From Wikipedia, the free encyclopedia

Informally, a measure has the property of being monotone in the sense that if A is a subset of B, the measure of A is less than or equal to the measure of B. Furthermore, the measure of the empty set is required to be 0.
Informally, a measure has the property of being monotone in the sense that if A is a subset of B, the measure of A is less than or equal to the measure of B. Furthermore, the measure of the empty set is required to be 0.

In mathematical analysis, a measure on a set is a systematic way to assign a number to each suitable subset of that set, intuitively interpreted as its size. In this sense, a measure is a generalization of the concepts of length, area, and volume. A particularly important example is the Lebesgue measure on a Euclidean space, which assigns the conventional length, area, and volume of Euclidean geometry to suitable subsets of the n-dimensional Euclidean space Rn. For instance, the Lebesgue measure of the interval [0, 1] in the real numbers is its length in the everyday sense of the word, specifically, 1.

Technically, a measure is a function that assigns a non-negative real number or +∞ to (certain) subsets of a set X (see Definition below). It must further be countably additive: the measure of a 'large' subset that can be decomposed into a finite (or countably infinite) number of 'smaller' disjoint subsets is equal to the sum of the measures of the "smaller" subsets. In general, if one wants to associate a consistent size to each subset of a given set while satisfying the other axioms of a measure, one only finds trivial examples like the counting measure. This problem was resolved by defining measure only on a sub-collection of all subsets; the so-called measurable subsets, which are required to form a σ-algebra. This means that countable unions, countable intersections and complements of measurable subsets are measurable. Non-measurable sets in a Euclidean space, on which the Lebesgue measure cannot be defined consistently, are necessarily complicated in the sense of being badly mixed up with their complement.[1] Indeed, their existence is a non-trivial consequence of the axiom of choice.

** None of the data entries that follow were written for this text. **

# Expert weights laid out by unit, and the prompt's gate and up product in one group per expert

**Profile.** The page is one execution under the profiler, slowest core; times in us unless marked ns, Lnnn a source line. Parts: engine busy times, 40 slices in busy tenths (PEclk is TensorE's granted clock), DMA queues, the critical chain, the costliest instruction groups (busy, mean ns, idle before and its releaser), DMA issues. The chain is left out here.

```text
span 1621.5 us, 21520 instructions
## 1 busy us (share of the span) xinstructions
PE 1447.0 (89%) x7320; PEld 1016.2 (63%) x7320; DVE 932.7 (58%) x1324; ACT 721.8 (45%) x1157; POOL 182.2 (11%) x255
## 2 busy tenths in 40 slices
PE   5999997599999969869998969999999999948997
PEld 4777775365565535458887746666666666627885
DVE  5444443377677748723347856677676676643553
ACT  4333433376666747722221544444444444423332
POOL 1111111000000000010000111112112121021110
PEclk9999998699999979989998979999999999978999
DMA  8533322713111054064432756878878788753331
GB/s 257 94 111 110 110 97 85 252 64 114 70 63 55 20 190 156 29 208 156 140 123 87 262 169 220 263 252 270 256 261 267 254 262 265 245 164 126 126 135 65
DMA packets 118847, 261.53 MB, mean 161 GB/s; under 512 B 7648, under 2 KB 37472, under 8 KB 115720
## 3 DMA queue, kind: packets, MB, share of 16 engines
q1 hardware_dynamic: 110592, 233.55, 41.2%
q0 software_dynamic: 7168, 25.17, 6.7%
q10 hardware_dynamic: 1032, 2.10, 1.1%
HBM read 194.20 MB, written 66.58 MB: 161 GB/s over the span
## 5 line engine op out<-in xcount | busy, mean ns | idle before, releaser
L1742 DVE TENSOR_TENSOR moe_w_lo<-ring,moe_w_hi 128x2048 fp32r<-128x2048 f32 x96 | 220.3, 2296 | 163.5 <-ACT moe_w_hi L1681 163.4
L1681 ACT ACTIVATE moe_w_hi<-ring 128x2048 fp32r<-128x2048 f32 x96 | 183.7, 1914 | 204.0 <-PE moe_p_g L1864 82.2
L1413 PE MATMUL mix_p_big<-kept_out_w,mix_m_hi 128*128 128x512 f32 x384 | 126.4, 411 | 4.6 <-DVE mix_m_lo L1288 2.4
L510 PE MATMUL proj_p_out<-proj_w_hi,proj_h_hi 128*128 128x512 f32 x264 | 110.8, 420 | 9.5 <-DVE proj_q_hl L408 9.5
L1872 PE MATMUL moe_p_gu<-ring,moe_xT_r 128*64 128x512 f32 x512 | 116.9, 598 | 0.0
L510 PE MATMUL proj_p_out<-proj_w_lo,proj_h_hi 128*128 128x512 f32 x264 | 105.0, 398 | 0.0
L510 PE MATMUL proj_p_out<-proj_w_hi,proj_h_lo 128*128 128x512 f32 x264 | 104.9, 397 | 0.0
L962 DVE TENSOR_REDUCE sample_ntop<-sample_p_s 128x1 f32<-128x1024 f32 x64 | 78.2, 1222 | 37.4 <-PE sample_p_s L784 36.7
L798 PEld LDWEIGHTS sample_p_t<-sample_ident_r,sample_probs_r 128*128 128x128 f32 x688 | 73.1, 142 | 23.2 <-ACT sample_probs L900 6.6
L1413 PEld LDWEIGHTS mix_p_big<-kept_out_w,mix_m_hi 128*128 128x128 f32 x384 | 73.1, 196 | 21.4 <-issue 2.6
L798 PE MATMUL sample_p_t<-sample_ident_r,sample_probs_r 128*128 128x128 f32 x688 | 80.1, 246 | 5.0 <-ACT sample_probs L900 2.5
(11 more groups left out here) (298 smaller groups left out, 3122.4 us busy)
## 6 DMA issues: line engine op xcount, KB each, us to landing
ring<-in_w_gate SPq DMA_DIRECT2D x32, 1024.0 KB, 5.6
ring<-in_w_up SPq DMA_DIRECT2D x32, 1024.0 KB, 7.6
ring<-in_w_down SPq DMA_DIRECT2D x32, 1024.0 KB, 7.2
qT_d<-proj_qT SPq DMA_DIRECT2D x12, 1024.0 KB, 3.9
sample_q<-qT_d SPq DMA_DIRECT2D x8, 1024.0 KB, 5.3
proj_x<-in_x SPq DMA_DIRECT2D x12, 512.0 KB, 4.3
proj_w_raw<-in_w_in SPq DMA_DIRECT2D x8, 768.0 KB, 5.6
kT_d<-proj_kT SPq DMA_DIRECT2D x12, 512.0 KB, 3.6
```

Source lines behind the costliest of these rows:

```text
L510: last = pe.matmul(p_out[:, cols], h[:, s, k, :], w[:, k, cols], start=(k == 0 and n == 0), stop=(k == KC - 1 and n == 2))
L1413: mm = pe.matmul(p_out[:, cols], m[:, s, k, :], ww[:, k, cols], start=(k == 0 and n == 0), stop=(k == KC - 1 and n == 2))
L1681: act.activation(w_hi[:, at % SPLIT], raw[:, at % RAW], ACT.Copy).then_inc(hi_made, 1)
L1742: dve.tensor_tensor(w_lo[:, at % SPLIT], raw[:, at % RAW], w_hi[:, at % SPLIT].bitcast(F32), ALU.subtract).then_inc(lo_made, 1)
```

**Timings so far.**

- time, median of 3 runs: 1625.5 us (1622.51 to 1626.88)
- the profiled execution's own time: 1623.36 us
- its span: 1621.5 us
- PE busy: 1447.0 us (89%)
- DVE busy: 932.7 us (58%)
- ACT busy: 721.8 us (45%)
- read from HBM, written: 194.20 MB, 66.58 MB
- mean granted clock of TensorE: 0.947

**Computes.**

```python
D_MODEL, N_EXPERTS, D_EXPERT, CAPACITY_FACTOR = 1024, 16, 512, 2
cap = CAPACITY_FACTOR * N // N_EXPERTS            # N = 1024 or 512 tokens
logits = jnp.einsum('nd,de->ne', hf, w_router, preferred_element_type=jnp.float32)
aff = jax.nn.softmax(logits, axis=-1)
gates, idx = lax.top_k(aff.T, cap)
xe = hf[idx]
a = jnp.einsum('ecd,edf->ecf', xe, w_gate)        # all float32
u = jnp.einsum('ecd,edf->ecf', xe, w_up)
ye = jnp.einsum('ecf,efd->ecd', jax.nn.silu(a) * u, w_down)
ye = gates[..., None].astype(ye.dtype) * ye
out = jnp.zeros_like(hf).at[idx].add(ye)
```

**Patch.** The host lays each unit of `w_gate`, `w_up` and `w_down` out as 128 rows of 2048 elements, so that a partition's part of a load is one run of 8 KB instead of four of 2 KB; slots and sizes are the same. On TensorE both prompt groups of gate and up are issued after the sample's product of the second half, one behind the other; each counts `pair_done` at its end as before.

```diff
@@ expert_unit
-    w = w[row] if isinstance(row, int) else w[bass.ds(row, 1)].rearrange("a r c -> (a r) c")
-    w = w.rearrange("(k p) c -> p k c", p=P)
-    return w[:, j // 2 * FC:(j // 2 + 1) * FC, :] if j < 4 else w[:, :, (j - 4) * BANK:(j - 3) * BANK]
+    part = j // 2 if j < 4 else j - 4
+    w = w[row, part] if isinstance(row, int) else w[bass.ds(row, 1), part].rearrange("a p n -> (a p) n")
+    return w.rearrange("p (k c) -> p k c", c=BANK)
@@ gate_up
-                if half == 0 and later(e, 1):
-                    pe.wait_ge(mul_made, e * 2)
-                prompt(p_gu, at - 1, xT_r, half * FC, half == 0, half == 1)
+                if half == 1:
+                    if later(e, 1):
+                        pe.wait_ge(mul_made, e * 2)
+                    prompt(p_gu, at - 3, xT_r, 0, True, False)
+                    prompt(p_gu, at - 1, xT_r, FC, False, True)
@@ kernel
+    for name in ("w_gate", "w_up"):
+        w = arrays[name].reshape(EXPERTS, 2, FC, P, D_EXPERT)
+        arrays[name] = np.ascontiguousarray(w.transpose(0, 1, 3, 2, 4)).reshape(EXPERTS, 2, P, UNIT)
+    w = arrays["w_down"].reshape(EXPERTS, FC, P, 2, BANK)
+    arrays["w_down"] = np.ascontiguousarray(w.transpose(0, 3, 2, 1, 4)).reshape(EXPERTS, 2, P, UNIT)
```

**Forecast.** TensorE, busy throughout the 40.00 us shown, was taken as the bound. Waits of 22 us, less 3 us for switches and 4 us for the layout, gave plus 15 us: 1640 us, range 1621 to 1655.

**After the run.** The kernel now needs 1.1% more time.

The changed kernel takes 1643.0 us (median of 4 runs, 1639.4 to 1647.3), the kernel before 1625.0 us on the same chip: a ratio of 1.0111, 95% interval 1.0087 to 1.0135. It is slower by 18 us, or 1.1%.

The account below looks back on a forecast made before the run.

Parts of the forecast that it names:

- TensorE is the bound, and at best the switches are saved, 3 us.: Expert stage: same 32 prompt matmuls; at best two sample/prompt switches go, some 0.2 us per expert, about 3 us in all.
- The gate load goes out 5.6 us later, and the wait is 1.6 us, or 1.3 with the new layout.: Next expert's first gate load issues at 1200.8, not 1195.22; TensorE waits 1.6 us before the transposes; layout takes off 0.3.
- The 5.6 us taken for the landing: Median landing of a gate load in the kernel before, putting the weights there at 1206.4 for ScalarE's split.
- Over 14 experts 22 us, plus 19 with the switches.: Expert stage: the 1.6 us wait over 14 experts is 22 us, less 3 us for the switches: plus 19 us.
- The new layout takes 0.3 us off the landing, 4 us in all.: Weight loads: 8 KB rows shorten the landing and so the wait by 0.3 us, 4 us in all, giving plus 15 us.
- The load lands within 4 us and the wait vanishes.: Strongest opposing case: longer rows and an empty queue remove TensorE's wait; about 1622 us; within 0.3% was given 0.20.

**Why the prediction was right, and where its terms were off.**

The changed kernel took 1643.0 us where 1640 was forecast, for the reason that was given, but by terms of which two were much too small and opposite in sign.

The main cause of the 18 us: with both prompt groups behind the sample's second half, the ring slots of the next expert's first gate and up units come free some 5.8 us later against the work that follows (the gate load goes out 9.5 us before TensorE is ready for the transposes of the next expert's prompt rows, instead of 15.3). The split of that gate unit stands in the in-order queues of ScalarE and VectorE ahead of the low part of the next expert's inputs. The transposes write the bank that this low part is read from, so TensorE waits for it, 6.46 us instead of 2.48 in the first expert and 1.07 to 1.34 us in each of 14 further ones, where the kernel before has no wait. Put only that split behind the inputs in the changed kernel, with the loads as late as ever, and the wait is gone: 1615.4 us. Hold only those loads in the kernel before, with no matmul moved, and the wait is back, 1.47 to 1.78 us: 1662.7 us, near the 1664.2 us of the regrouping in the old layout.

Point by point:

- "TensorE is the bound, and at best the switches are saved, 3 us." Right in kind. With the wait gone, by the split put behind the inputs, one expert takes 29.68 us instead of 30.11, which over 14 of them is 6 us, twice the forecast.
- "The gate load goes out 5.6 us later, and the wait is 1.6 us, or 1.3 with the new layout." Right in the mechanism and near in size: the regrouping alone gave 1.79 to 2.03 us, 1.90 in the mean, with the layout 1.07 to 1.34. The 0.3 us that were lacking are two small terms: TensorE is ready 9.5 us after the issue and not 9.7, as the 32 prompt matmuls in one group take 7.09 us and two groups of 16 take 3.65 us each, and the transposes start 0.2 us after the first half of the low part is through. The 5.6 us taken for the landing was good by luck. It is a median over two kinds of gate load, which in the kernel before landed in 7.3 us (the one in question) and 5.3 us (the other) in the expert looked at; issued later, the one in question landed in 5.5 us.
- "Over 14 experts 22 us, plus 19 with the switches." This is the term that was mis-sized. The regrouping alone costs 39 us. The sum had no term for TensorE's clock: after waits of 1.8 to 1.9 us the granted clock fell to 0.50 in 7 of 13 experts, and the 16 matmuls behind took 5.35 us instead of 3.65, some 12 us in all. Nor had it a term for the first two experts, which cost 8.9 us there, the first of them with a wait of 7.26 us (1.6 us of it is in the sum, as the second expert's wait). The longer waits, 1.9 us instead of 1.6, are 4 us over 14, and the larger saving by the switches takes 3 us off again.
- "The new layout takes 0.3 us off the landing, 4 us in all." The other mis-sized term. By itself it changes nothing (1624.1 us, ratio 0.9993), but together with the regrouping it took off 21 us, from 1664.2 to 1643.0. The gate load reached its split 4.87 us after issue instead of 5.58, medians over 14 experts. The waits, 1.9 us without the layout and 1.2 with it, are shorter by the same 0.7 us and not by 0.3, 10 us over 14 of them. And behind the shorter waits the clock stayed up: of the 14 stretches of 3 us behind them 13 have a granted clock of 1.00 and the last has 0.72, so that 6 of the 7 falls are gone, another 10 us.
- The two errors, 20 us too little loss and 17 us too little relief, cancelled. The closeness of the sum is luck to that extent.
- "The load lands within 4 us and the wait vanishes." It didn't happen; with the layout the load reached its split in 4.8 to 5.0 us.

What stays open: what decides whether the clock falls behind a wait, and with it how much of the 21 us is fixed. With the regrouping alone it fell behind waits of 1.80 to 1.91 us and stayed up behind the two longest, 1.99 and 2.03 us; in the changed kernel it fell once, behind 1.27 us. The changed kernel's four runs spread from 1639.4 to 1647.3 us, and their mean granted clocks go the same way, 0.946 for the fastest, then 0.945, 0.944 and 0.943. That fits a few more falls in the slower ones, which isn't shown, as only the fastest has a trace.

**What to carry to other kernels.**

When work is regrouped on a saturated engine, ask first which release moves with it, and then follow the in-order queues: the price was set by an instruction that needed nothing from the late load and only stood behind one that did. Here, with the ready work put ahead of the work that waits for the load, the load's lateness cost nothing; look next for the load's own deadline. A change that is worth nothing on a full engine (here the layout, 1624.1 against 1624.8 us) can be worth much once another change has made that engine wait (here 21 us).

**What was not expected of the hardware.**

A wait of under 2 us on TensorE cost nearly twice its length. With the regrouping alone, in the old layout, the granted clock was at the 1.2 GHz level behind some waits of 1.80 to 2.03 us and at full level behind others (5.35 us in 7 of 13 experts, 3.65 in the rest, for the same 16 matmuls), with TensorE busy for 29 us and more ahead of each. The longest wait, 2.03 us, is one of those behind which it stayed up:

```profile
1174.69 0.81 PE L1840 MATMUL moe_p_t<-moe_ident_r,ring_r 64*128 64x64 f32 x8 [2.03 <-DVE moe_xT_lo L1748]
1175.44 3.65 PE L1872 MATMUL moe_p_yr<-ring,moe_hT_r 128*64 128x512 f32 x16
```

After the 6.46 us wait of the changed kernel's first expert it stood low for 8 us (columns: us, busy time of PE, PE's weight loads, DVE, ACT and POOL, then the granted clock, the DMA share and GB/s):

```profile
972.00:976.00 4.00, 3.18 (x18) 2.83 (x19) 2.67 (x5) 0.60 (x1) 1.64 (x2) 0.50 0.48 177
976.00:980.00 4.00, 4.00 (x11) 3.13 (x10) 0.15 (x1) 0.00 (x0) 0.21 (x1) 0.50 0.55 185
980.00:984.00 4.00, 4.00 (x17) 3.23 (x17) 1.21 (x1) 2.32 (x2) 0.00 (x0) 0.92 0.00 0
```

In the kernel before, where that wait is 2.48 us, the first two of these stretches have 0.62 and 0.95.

Measure theory was developed in successive stages during the late 19th and early 20th centuries by Émile Borel, Henri Lebesgue, Johann Radon, and Maurice Fréchet, among others. The main applications of measures are in the foundations of the Lebesgue integral, in Andrey Kolmogorov's axiomatisation of probability theory and in ergodic theory. In integration theory, specifying a measure allows one to define integrals on spaces more general than subsets of Euclidean space; moreover, the integral with respect to the Lebesgue measure on Euclidean spaces is more general and has a richer theory than its predecessor, the Riemann integral. Probability theory considers measures that assign to the whole set the size 1, and considers measurable subsets to be events whose probability is given by the measure. Ergodic theory considers measures that are invariant under, or arise naturally from, a dynamical system.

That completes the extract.